About New Horizon Mission:

  • The New Horizons spacecraft launched on January 19, 2006 – beginning its odyssey to Pluto and the Kuiper Belt.
  • New Horizons was the first mission to Pluto, completing the space-age reconnaissance of the planets that started 50 years earlier.
  • It was also the first mission to explore the solar system’s recently-discovered “third zone,” the region beyond the giant planets called the Kuiper Belt.

Significance:

  • The Kuiper Belt is a scientifically rich frontier. Its exploration has important implications for better understanding comets, small planets, the solar system as a whole, the solar nebula, and disks around other stars.
  • New Horizons will approach Ultima Thule three times closer than it came to Pluto, resulting in even more detailed pictures and other kinds of data.
  • The spacecraft will obtain the first high-resolution geological and compositional maps of a small Kuiper Belt object (KBO), while conducting sensitive searches for atmospheric activity, satellites and rings.

The New Horizons Kuiper Belt Extended Mission.
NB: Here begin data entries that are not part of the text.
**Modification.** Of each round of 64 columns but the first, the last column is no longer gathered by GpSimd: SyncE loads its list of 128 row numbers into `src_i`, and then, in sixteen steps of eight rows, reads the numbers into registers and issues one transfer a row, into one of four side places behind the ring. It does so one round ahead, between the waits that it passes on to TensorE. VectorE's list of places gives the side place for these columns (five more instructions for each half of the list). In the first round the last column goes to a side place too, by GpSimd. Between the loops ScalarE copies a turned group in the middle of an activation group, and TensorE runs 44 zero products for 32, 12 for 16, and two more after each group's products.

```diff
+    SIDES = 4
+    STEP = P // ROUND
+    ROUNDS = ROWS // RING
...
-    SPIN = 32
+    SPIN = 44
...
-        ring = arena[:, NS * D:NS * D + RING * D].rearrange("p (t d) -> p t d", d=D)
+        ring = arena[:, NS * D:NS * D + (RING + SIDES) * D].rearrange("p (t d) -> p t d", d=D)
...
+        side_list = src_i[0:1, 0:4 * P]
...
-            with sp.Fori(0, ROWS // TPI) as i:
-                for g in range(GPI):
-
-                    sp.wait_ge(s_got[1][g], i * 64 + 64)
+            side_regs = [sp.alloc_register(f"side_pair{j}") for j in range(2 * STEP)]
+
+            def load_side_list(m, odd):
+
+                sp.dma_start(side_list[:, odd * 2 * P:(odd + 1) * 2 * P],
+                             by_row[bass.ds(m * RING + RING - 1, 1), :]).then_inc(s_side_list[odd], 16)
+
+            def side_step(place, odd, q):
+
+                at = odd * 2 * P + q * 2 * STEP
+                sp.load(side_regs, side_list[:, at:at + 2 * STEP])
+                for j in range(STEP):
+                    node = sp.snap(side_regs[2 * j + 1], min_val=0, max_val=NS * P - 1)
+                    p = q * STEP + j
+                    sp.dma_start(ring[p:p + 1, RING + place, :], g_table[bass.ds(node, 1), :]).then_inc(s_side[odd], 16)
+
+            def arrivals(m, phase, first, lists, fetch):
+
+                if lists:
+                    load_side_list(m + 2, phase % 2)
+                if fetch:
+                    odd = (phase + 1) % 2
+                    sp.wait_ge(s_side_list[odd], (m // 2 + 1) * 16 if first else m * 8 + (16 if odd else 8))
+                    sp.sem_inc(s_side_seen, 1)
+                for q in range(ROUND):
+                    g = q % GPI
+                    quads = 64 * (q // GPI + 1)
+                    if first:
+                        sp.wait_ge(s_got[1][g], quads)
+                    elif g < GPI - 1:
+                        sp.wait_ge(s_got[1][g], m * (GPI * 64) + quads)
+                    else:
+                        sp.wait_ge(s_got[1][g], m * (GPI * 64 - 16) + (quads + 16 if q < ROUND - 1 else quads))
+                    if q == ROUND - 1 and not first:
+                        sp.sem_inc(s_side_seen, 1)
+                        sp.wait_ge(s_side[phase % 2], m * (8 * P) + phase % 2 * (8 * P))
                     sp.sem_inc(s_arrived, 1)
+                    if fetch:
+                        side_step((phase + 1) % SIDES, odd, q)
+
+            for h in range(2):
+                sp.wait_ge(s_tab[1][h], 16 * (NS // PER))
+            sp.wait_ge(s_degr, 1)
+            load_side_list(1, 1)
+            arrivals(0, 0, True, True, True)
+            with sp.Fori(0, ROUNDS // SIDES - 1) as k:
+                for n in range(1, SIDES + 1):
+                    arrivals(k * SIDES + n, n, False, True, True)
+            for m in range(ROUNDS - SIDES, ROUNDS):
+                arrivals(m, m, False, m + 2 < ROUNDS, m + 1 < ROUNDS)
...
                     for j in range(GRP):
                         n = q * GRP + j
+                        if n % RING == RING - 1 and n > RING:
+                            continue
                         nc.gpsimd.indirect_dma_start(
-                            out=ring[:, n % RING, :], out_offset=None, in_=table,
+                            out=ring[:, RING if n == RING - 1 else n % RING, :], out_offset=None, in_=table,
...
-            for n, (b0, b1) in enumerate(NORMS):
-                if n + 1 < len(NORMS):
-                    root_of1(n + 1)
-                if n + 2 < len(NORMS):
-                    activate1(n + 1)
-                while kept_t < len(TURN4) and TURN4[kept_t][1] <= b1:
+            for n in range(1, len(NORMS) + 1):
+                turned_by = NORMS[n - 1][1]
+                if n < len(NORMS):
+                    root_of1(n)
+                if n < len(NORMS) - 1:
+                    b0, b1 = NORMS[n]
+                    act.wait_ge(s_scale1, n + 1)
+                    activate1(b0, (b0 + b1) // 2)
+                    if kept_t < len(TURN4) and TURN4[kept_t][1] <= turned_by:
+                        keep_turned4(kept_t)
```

  • Is much more than the close flyby of Ultima Thule. The mission also takes advantage of the unique capabilities of New Horizons as an observation platform in the Kuiper Belt to study dozens of other KBOs in multiple ways that can’t be done from Earth.
  • New Horizons also will make groundbreaking measurements of dust and the heliosphere plasma environment across the Kuiper Belt.